「瞑想 - 祝祭の芸術-④」Meditation: The Art of Celebration
そういうわけで、私は 活発な動きのある方法の数々を使う。
その方法が激しく 活動的であればあるほど、あなたの計算高い心(マインド)は 少しずつ必要でなくなっていく。

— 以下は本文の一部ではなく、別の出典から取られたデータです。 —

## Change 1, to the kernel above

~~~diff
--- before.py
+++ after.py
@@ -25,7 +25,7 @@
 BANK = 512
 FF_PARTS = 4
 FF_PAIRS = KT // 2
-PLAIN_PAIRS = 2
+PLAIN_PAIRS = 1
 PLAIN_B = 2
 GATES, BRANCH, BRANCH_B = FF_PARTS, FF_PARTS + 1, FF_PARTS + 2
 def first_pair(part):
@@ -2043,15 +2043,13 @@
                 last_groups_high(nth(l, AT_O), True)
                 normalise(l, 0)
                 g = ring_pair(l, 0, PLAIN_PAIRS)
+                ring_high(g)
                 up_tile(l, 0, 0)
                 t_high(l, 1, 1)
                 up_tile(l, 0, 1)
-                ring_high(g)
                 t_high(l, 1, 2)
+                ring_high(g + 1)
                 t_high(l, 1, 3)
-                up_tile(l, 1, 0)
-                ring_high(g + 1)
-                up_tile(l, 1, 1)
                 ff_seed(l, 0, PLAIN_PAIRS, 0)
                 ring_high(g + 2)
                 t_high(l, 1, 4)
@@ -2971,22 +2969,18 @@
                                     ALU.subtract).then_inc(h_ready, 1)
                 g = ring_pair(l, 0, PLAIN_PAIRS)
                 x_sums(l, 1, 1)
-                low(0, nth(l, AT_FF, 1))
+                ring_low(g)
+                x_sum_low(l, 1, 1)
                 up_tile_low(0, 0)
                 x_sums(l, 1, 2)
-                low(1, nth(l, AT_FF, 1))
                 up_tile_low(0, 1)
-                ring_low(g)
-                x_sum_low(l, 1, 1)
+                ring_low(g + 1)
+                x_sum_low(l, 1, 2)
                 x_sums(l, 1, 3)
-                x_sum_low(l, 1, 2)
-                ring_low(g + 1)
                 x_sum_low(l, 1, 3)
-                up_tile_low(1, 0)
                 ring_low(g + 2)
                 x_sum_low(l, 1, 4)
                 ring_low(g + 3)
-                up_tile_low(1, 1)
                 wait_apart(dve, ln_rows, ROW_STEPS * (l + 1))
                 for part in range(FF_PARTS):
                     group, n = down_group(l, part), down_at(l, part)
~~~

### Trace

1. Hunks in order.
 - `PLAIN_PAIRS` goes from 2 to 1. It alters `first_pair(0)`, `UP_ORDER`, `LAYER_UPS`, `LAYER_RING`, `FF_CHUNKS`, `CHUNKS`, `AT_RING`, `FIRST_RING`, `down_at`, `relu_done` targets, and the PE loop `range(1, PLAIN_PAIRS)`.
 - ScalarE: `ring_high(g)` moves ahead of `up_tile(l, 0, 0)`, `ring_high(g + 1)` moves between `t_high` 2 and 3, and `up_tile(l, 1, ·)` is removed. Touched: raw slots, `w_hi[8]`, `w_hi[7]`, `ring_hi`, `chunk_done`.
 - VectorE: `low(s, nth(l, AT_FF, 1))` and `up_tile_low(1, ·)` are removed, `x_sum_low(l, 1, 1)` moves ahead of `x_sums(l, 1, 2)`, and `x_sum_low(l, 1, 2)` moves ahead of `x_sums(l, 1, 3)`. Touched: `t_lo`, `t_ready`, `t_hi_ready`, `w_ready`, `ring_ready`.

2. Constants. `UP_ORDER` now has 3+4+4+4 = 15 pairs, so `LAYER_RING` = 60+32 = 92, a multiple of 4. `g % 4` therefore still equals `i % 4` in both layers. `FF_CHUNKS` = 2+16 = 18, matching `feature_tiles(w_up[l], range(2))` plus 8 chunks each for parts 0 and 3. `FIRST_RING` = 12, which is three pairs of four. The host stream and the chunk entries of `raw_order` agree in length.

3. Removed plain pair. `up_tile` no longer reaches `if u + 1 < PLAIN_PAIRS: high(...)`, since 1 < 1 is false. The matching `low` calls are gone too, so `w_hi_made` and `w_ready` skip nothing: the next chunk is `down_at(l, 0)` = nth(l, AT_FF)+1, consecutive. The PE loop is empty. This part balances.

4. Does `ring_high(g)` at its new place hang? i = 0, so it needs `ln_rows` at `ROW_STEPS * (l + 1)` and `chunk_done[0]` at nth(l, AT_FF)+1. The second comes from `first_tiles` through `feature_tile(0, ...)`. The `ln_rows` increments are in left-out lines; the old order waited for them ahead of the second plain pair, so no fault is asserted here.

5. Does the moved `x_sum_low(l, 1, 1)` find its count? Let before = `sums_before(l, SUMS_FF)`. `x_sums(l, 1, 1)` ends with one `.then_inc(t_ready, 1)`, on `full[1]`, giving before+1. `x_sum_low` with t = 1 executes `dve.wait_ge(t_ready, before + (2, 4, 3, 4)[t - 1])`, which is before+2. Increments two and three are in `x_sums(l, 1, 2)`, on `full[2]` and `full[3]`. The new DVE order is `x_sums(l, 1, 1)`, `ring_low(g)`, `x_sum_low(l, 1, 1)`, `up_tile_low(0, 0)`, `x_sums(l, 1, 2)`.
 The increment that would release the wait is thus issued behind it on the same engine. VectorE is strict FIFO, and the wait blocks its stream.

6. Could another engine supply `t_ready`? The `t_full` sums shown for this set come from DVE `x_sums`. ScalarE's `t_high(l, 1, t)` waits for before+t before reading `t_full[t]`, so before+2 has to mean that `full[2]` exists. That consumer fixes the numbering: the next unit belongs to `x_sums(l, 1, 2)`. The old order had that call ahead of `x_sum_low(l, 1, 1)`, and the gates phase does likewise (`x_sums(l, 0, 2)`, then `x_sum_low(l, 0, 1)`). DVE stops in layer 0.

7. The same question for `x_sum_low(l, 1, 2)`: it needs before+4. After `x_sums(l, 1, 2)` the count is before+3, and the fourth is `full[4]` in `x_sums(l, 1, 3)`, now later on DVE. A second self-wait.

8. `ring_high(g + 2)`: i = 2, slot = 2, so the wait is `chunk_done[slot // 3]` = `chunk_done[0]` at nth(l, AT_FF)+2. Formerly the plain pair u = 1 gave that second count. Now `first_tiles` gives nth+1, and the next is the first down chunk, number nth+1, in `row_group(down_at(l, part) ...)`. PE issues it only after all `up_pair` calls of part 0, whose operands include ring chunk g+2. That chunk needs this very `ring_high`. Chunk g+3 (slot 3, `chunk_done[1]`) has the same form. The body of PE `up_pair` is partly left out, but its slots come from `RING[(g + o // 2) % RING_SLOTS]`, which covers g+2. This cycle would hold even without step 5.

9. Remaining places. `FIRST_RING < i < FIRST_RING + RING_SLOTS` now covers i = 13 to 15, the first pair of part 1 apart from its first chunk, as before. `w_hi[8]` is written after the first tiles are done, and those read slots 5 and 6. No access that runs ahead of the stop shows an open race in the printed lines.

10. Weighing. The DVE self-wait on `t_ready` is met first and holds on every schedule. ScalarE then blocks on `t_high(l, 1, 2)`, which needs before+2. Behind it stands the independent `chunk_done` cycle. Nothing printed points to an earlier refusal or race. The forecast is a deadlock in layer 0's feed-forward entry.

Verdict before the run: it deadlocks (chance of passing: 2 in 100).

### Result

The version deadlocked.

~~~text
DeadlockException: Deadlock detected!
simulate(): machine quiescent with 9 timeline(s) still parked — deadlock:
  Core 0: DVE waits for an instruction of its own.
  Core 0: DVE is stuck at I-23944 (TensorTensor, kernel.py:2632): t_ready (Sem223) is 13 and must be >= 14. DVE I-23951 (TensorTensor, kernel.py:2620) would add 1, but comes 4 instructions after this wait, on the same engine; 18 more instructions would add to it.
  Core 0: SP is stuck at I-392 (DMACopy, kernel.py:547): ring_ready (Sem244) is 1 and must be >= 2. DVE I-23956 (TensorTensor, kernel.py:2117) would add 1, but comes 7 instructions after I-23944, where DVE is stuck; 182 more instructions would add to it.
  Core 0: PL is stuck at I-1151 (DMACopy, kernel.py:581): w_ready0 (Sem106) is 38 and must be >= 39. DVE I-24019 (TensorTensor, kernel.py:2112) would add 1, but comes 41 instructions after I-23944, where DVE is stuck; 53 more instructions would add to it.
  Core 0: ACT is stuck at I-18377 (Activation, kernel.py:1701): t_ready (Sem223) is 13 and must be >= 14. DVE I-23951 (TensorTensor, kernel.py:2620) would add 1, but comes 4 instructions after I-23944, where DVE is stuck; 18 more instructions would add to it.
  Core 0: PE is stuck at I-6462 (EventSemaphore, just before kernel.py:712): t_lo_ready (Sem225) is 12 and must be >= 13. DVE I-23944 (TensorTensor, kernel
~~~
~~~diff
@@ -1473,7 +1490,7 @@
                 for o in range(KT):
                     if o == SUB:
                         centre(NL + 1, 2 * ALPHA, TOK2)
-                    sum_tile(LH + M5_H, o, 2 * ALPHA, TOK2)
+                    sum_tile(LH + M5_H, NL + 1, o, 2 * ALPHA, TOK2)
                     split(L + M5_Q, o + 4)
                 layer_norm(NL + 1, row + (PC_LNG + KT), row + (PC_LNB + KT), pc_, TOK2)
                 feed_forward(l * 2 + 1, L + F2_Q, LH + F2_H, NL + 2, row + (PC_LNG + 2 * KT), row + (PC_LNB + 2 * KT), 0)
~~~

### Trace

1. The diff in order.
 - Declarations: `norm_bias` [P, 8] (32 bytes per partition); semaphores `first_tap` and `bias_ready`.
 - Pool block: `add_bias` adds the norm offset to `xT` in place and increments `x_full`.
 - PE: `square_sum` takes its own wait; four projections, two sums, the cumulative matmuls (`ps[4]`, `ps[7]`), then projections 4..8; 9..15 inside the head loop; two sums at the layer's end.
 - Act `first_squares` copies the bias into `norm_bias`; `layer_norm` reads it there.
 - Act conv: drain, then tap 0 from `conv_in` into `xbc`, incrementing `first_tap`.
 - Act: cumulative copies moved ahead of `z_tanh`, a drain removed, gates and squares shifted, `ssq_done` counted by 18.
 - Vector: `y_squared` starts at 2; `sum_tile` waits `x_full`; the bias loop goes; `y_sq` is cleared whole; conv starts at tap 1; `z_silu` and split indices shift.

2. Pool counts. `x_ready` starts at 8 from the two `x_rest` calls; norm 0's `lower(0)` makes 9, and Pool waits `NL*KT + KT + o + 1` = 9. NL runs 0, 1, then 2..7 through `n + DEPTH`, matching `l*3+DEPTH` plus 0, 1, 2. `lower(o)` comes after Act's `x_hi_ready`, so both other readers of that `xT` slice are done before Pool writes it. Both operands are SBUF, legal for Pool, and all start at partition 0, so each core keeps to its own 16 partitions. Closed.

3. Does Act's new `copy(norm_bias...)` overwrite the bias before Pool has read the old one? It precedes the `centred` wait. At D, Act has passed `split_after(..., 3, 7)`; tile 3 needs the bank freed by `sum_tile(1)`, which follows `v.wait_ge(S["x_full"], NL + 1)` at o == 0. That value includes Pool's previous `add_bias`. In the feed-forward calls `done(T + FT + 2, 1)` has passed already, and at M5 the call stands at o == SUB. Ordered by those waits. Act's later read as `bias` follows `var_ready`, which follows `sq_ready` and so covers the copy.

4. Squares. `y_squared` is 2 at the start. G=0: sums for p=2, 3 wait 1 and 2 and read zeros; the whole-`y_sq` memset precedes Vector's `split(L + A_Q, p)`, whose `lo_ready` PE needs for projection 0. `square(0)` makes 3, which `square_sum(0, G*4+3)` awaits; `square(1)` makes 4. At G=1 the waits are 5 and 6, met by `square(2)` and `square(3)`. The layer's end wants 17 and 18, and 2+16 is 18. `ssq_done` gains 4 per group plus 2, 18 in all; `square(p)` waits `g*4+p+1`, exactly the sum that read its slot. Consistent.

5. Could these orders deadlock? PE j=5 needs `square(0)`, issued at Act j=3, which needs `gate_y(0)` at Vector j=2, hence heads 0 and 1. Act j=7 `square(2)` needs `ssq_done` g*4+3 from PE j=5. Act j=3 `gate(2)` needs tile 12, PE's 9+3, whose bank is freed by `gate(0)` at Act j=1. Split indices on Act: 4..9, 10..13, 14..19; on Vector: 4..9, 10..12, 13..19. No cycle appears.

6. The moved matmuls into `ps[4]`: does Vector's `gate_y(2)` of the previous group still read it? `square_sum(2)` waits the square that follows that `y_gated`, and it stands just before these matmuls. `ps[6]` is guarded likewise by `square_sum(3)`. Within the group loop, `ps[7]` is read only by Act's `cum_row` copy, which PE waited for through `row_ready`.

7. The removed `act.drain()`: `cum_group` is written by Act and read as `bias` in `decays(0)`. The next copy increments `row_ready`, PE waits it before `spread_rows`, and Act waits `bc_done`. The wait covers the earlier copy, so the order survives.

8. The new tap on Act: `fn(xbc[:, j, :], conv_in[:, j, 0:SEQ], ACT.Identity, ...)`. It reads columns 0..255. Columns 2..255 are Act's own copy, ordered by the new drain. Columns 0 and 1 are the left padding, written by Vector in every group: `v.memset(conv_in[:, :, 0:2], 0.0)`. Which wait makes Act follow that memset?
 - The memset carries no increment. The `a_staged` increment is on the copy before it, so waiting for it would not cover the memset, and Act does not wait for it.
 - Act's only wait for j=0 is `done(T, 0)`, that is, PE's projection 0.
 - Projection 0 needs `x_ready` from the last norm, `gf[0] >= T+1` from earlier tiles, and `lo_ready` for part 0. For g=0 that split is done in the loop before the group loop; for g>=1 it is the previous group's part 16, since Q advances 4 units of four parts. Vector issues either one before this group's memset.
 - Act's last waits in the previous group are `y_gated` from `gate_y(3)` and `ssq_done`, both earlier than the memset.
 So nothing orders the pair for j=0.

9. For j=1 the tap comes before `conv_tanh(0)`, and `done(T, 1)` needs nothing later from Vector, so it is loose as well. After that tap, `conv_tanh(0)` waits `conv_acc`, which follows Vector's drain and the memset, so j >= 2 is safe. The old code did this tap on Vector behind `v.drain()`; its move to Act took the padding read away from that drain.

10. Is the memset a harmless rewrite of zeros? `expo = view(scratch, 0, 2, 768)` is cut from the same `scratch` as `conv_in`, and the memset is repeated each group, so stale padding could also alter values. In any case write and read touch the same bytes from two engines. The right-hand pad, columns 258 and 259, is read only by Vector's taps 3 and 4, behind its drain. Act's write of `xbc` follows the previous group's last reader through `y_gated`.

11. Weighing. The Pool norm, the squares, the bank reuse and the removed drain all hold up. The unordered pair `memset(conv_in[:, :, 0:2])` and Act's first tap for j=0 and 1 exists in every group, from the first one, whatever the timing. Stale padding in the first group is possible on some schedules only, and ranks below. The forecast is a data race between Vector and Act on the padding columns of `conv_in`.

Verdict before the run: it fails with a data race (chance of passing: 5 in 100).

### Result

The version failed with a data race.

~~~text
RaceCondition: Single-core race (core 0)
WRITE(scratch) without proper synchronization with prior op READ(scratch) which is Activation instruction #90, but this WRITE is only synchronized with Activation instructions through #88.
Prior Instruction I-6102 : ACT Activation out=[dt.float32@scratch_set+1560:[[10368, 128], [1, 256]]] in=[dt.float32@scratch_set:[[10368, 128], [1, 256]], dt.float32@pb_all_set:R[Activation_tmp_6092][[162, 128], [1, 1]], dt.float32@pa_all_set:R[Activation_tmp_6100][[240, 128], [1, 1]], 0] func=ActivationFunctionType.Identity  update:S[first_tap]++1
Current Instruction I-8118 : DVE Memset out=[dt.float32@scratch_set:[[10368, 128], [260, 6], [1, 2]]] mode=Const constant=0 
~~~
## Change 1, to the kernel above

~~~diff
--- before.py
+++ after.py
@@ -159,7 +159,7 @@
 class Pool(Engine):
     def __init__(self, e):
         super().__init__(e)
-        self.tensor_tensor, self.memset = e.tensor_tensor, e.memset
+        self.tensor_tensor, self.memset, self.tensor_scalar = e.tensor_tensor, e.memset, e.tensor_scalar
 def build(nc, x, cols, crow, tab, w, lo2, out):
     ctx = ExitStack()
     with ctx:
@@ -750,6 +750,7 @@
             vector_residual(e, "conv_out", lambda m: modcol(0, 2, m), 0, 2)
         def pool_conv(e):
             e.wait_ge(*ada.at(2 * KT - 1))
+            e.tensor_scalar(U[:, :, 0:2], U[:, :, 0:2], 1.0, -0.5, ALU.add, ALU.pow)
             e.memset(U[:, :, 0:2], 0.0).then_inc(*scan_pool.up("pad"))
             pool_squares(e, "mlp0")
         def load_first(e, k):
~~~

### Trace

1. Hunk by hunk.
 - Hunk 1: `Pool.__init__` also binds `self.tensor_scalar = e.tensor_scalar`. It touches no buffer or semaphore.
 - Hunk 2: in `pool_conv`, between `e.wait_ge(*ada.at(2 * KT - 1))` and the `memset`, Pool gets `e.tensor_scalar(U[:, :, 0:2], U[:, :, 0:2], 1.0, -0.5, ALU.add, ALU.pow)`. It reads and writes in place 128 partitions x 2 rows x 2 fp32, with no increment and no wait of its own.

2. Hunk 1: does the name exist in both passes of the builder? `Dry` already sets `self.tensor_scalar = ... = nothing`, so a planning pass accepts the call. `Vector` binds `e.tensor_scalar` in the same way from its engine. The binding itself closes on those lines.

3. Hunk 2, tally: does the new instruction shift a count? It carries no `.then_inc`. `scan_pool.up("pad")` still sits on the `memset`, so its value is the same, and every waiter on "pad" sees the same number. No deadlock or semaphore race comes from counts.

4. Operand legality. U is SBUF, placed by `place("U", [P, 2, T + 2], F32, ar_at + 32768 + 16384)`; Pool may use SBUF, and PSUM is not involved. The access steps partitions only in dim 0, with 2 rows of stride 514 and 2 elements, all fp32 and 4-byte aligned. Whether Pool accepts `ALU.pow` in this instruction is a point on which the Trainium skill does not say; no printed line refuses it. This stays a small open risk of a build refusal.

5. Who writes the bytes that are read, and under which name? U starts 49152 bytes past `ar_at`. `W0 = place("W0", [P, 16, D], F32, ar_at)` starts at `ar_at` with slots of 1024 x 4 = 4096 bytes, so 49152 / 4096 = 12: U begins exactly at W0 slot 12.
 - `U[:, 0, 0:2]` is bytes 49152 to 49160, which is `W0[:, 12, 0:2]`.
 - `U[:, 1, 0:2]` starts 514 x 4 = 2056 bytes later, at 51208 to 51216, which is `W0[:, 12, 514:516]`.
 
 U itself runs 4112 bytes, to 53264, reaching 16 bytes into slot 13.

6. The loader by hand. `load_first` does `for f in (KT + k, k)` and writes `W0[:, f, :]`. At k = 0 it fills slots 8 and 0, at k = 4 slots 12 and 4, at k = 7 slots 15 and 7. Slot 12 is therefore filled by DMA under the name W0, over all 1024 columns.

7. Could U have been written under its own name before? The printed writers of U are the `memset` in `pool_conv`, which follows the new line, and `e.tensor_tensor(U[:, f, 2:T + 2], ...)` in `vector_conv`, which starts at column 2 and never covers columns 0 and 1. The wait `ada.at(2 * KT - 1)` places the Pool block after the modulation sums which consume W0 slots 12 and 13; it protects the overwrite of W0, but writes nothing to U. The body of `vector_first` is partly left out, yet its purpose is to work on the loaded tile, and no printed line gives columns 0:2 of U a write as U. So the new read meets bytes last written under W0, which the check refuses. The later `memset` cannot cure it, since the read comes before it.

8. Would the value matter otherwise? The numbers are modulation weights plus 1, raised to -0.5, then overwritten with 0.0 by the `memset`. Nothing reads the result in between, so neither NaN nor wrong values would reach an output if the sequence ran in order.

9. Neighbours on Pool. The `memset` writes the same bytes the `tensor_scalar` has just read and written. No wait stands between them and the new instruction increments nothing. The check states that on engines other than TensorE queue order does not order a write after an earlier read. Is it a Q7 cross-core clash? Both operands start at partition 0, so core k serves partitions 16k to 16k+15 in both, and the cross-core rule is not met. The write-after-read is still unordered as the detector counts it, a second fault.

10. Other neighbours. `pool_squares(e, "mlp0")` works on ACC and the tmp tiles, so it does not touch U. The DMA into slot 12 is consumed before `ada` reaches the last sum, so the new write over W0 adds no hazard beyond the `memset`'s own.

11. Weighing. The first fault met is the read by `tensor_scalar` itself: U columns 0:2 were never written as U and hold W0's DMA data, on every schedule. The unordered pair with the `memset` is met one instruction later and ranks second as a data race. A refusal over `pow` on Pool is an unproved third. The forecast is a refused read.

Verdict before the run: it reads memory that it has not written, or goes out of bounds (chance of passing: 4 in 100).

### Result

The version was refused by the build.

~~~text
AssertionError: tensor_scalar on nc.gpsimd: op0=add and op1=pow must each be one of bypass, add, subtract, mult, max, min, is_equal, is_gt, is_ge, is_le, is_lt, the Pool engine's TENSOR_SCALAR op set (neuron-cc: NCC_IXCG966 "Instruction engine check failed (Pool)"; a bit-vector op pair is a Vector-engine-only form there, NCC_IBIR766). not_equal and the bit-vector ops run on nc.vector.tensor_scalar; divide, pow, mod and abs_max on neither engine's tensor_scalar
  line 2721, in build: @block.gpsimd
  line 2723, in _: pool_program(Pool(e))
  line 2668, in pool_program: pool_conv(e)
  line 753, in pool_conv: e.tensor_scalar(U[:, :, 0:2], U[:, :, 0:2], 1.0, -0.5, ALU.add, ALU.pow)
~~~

その方法が激しく 活動的になればなるほど、それは よりトータルなものになる。
というのも、活力とは 心(マインド)だけのものではなく、肉体のものでもあり、感情のものでもあるのだから------。
それは あなたの 存在全体のものなのだ。
スーフィの僧たちは、踊りを一種のテクニックとして、一種の方便として用いてきた。
踊りのなかに入ったら、あなたは知性的に すましてはいられない。
なぜなら、踊り とは 骨の折れる大変な現象だからだ。
あなたの全存在が 必要とされる。
そうすると、踊りが 無心の境地になる瞬間が 必ずやってくる。
より生き生きと、より激しく より深く 踊りのなかに入ってゆけばゆくほど、理性は ますます少なくなってゆく。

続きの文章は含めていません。